• [Required action]:
Each line of the listing below that includes "work" should be reported.
▶
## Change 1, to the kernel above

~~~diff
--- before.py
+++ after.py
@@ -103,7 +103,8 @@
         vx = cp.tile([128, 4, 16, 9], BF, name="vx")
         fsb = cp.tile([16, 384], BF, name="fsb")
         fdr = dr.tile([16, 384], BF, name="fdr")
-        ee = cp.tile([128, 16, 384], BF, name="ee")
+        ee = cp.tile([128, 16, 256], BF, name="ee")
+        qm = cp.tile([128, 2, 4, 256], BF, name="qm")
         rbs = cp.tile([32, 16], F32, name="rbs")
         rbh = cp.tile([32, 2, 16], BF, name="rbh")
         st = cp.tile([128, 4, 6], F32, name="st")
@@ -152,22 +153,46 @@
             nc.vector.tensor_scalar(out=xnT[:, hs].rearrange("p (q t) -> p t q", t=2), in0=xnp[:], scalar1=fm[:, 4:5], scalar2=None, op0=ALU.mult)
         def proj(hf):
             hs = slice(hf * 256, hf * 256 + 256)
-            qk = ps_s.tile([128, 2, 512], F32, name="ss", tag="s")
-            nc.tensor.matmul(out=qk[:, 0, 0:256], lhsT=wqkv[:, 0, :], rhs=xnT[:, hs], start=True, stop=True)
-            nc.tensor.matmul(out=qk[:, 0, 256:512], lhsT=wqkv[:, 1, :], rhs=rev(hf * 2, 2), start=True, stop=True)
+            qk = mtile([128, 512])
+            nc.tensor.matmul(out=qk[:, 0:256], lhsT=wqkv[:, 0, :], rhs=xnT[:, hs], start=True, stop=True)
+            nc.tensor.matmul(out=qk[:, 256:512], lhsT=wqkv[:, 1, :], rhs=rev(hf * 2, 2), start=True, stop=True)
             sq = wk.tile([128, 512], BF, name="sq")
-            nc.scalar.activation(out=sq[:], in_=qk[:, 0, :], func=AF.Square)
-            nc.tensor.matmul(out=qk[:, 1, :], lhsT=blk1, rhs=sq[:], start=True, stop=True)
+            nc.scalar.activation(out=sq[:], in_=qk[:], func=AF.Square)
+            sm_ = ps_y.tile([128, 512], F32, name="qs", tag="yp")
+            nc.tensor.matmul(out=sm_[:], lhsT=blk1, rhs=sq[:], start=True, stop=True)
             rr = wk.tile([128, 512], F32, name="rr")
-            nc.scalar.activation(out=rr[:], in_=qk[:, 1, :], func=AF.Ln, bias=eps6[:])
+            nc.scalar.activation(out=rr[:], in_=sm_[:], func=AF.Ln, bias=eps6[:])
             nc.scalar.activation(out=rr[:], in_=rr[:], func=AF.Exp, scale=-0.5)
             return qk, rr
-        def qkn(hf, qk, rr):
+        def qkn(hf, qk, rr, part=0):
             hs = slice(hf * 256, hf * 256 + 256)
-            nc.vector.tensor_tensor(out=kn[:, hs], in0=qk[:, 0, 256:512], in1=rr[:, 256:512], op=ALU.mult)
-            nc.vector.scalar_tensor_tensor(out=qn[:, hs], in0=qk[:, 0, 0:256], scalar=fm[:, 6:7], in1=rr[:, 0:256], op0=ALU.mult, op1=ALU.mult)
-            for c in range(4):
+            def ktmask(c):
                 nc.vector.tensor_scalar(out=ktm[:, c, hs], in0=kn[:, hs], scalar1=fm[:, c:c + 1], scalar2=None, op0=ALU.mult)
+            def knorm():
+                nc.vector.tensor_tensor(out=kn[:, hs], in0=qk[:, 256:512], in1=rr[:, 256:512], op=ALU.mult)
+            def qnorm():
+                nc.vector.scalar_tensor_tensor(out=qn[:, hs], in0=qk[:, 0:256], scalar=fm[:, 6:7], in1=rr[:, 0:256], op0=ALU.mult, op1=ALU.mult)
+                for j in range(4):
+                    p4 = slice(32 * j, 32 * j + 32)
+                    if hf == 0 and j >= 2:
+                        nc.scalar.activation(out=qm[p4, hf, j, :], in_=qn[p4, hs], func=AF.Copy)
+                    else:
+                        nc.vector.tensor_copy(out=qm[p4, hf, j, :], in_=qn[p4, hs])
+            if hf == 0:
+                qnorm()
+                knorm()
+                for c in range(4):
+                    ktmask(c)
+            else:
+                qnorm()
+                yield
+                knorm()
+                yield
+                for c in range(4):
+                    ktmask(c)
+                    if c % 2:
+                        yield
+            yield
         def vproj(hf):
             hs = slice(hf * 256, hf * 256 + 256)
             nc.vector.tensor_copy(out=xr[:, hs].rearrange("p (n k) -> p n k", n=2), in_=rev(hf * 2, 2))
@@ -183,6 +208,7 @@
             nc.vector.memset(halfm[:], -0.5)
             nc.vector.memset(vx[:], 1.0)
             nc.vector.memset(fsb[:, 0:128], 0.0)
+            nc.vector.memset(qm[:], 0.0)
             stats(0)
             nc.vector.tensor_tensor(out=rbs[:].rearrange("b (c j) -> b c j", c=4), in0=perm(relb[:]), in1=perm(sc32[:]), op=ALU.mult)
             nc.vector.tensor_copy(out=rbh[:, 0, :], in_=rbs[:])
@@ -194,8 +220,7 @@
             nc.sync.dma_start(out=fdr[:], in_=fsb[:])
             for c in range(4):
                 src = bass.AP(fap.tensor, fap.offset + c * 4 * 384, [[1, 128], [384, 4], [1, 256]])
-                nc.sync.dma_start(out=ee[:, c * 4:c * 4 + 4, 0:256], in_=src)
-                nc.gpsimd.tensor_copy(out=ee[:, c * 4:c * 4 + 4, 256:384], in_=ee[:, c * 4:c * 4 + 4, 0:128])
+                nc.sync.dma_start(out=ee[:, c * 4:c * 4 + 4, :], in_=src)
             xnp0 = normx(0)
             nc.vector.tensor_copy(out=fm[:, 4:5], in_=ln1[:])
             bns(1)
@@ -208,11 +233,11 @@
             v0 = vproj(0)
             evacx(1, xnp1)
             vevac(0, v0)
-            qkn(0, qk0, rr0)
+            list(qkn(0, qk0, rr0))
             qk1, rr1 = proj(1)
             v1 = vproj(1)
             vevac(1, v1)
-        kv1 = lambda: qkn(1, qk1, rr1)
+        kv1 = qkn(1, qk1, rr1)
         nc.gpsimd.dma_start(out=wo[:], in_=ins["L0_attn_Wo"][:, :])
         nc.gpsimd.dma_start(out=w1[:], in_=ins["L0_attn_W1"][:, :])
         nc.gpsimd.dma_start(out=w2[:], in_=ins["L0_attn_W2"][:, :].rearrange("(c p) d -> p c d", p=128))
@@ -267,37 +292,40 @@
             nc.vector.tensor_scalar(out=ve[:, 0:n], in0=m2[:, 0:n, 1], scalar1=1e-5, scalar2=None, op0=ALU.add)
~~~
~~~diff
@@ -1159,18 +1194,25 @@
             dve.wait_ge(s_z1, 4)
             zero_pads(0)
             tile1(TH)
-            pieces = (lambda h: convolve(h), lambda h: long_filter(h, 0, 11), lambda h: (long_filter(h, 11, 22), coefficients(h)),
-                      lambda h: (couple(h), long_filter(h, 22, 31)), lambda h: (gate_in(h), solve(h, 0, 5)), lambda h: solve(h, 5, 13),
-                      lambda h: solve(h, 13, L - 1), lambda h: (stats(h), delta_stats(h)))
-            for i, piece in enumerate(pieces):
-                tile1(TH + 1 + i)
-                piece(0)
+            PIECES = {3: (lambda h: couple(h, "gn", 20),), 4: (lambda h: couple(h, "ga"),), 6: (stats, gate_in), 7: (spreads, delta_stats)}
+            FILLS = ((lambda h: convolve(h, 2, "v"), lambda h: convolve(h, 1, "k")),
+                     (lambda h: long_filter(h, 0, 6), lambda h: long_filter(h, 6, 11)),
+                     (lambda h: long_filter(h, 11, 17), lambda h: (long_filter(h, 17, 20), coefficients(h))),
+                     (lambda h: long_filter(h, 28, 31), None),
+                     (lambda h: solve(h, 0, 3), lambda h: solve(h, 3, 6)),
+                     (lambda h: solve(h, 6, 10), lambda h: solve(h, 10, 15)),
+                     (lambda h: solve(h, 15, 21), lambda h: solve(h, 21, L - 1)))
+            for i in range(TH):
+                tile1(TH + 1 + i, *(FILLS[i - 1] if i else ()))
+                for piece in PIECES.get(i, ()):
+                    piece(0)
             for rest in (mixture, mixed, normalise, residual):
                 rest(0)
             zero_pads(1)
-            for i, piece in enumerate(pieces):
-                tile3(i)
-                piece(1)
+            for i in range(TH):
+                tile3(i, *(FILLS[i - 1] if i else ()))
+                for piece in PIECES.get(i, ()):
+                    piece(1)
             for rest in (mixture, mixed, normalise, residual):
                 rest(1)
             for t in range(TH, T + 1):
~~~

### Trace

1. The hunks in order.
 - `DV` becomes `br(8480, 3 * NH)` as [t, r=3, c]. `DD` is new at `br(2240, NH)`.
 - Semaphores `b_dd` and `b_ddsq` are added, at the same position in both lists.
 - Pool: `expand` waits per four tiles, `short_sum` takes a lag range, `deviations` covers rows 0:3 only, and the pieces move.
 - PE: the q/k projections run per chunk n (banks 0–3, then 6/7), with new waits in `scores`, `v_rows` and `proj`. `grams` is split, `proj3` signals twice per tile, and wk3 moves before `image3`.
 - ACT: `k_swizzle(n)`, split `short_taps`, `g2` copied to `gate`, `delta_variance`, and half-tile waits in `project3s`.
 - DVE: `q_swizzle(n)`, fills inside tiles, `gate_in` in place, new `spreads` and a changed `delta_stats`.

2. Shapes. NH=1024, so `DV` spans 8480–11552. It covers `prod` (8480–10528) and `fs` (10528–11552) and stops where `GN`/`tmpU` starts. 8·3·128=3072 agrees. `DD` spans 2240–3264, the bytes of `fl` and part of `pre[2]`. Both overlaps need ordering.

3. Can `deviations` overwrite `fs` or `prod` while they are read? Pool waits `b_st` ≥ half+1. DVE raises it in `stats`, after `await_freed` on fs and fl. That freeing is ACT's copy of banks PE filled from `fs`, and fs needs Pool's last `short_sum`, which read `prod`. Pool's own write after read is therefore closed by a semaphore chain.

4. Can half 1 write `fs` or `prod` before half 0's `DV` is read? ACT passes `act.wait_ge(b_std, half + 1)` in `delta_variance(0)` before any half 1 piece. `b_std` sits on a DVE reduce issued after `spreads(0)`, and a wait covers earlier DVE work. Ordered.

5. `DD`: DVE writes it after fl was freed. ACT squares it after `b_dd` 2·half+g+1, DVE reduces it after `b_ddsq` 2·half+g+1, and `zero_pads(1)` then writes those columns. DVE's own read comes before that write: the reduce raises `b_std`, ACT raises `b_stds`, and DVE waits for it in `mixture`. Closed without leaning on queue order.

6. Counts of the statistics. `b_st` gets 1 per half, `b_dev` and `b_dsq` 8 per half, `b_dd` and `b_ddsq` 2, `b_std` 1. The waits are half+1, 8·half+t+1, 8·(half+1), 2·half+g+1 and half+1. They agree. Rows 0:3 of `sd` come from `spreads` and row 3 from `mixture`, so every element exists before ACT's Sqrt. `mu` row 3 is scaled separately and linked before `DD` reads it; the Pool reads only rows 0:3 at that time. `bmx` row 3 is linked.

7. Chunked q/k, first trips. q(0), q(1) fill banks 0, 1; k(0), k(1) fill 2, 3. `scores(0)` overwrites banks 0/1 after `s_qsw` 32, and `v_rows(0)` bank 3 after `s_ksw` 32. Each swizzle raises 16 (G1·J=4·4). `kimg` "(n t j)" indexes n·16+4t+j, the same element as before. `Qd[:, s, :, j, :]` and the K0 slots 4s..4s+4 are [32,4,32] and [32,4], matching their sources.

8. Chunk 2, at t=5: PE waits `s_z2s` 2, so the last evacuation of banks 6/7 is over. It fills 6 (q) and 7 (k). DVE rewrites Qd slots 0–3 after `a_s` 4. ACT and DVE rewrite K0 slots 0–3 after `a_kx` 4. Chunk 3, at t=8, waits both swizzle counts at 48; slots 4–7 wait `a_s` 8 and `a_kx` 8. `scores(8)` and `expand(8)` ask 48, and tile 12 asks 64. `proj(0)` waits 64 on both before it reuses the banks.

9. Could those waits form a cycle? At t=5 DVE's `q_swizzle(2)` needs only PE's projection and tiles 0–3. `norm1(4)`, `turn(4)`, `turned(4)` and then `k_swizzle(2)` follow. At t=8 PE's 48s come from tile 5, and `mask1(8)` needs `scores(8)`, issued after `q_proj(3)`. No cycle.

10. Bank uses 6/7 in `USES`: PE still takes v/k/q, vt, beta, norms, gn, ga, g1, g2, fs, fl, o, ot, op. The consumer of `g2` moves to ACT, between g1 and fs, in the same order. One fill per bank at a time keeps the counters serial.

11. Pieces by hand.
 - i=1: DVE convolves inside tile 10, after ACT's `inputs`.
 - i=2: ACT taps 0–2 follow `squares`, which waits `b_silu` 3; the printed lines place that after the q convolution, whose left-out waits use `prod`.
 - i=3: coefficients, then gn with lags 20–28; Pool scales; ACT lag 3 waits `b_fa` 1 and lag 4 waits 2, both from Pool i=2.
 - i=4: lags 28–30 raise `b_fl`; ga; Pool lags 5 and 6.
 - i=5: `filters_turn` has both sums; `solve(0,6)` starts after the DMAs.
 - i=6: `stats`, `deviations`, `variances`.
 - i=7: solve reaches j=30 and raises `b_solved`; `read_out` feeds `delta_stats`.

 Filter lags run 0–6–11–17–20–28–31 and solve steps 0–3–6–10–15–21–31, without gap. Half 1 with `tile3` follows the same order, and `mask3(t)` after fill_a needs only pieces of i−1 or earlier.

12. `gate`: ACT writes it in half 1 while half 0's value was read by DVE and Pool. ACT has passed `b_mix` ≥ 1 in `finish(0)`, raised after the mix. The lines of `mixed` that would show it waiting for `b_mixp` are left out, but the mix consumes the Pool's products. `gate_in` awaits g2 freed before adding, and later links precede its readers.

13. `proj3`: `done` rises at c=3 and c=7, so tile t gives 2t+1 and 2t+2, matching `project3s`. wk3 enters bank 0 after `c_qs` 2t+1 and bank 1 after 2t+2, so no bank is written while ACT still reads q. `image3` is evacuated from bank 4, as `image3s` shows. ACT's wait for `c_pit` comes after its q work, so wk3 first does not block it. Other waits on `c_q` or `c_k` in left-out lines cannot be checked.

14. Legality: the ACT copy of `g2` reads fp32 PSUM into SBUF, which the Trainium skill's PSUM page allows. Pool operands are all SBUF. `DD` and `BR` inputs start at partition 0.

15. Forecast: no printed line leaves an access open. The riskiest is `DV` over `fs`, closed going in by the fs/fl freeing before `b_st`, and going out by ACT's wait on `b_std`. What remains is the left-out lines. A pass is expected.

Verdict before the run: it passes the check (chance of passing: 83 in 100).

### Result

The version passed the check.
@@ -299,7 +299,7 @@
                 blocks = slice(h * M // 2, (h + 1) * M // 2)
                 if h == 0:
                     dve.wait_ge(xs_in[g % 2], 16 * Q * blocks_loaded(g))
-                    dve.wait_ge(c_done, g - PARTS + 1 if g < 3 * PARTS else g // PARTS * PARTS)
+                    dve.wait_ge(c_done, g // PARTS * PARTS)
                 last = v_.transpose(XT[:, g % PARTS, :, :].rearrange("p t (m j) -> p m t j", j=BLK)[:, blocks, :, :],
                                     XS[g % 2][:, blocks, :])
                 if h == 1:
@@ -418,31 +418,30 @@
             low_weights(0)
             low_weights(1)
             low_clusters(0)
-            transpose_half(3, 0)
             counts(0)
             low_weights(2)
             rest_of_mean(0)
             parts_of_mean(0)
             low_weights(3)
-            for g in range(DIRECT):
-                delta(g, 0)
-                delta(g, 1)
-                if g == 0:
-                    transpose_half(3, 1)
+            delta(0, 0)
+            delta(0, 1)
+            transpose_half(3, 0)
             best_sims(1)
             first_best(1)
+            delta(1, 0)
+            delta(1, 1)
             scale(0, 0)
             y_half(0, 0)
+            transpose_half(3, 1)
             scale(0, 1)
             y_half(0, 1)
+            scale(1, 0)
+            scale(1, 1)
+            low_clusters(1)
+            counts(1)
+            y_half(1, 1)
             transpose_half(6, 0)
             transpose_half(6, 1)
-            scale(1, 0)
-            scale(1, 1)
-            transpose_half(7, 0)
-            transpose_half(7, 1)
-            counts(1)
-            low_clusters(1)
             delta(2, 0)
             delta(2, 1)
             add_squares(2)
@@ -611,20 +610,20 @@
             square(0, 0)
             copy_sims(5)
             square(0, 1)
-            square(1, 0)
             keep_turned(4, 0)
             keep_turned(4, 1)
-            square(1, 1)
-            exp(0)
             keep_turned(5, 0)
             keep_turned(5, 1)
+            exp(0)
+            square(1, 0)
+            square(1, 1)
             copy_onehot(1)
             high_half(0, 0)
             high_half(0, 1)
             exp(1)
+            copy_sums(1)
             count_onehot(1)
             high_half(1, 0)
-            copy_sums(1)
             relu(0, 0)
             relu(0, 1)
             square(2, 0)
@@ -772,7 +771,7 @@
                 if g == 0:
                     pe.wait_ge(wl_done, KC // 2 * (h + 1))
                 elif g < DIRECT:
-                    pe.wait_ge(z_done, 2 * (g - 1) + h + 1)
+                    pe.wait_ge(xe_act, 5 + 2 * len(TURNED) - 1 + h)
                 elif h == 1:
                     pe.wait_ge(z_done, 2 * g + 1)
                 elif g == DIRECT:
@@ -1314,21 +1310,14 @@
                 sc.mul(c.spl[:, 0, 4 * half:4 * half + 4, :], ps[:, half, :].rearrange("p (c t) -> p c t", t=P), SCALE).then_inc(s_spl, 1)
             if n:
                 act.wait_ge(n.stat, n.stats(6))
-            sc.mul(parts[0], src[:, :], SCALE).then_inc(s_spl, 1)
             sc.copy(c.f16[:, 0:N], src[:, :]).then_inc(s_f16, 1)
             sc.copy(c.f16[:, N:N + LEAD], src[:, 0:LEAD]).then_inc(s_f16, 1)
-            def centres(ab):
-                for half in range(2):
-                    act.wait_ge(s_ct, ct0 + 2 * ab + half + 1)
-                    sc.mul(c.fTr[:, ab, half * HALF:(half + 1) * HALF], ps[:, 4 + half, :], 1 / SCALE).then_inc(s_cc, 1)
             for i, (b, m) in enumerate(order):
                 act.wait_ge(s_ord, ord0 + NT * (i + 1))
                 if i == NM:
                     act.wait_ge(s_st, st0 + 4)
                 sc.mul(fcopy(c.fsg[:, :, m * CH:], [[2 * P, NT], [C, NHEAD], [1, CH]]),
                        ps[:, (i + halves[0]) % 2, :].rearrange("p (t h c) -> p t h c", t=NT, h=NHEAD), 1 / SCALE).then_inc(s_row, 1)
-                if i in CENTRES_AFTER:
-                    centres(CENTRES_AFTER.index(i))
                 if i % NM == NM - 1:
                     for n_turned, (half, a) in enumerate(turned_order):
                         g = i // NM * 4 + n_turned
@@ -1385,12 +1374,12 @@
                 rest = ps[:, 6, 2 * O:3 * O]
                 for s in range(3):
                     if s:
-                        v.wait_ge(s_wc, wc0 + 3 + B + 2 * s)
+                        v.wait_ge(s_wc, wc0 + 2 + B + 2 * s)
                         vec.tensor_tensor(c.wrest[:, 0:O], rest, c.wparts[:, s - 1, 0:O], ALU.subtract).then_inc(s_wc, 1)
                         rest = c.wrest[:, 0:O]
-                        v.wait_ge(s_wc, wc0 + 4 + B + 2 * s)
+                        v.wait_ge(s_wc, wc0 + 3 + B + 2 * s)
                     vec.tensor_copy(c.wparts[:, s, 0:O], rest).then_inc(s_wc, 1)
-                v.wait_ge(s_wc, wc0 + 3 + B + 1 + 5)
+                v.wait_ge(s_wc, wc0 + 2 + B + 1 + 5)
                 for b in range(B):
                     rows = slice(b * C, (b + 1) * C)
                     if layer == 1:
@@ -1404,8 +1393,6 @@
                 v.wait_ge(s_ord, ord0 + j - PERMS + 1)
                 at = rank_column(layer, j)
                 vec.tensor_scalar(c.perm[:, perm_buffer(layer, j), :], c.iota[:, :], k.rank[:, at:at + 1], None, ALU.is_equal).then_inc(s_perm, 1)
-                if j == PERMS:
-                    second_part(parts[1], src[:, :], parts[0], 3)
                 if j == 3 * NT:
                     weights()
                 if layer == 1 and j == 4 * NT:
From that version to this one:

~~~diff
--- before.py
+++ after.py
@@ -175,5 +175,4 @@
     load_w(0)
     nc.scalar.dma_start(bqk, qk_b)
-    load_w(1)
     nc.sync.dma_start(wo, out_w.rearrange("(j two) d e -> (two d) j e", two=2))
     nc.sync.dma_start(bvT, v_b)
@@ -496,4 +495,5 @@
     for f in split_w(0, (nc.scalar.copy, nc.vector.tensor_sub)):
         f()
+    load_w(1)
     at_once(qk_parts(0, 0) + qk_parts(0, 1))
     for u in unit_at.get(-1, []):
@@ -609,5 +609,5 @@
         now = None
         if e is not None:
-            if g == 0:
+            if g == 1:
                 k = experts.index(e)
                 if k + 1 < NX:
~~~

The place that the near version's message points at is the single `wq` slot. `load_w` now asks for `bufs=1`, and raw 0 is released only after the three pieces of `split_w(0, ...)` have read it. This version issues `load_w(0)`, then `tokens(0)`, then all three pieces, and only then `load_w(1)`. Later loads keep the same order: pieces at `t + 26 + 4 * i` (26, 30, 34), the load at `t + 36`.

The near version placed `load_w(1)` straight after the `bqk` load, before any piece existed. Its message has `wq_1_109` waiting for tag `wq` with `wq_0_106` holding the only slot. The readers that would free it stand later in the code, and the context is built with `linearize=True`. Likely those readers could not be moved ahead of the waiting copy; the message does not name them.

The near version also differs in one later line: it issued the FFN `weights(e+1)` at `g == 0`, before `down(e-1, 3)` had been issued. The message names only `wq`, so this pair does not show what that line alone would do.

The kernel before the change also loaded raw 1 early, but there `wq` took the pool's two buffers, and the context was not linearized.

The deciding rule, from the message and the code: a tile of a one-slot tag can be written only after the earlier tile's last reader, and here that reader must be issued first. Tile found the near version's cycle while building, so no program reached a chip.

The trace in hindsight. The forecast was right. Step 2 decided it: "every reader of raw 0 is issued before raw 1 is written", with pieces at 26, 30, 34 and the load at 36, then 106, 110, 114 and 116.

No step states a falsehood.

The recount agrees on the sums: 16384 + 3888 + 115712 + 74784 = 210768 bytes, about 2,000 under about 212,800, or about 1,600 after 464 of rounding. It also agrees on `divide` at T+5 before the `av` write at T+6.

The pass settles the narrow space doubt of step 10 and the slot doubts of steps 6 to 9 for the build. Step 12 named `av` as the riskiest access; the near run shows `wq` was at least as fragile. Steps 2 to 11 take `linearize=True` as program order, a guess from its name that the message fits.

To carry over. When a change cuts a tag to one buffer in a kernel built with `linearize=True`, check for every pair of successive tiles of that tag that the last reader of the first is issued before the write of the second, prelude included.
◀
• [Response for this exercise]:
4. Can half 1 write `fs` or `prod` before half 0's `DV` is read? ACT passes `act.wait_ge(b_std, half + 1)` in `delta_variance(0)` before any half 1 piece. `b_std` sits on a DVE reduce issued after `spreads(0)`, and a wait covers earlier DVE work. Ordered.
13. `proj3`: `done` rises at c=3 and c=7, so tile t gives 2t+1 and 2t+2, matching `project3s`. wk3 enters bank 0 after `c_qs` 2t+1 and bank 1 after 2t+2, so no bank is written while ACT still reads q. `image3` is evacuated from bank 4, as `image3s` shows. ACT's wait for `c_pit` comes after its q work, so wk3 first does not block it. Other waits on `c_q` or `c_k` in left-out lines cannot be checked.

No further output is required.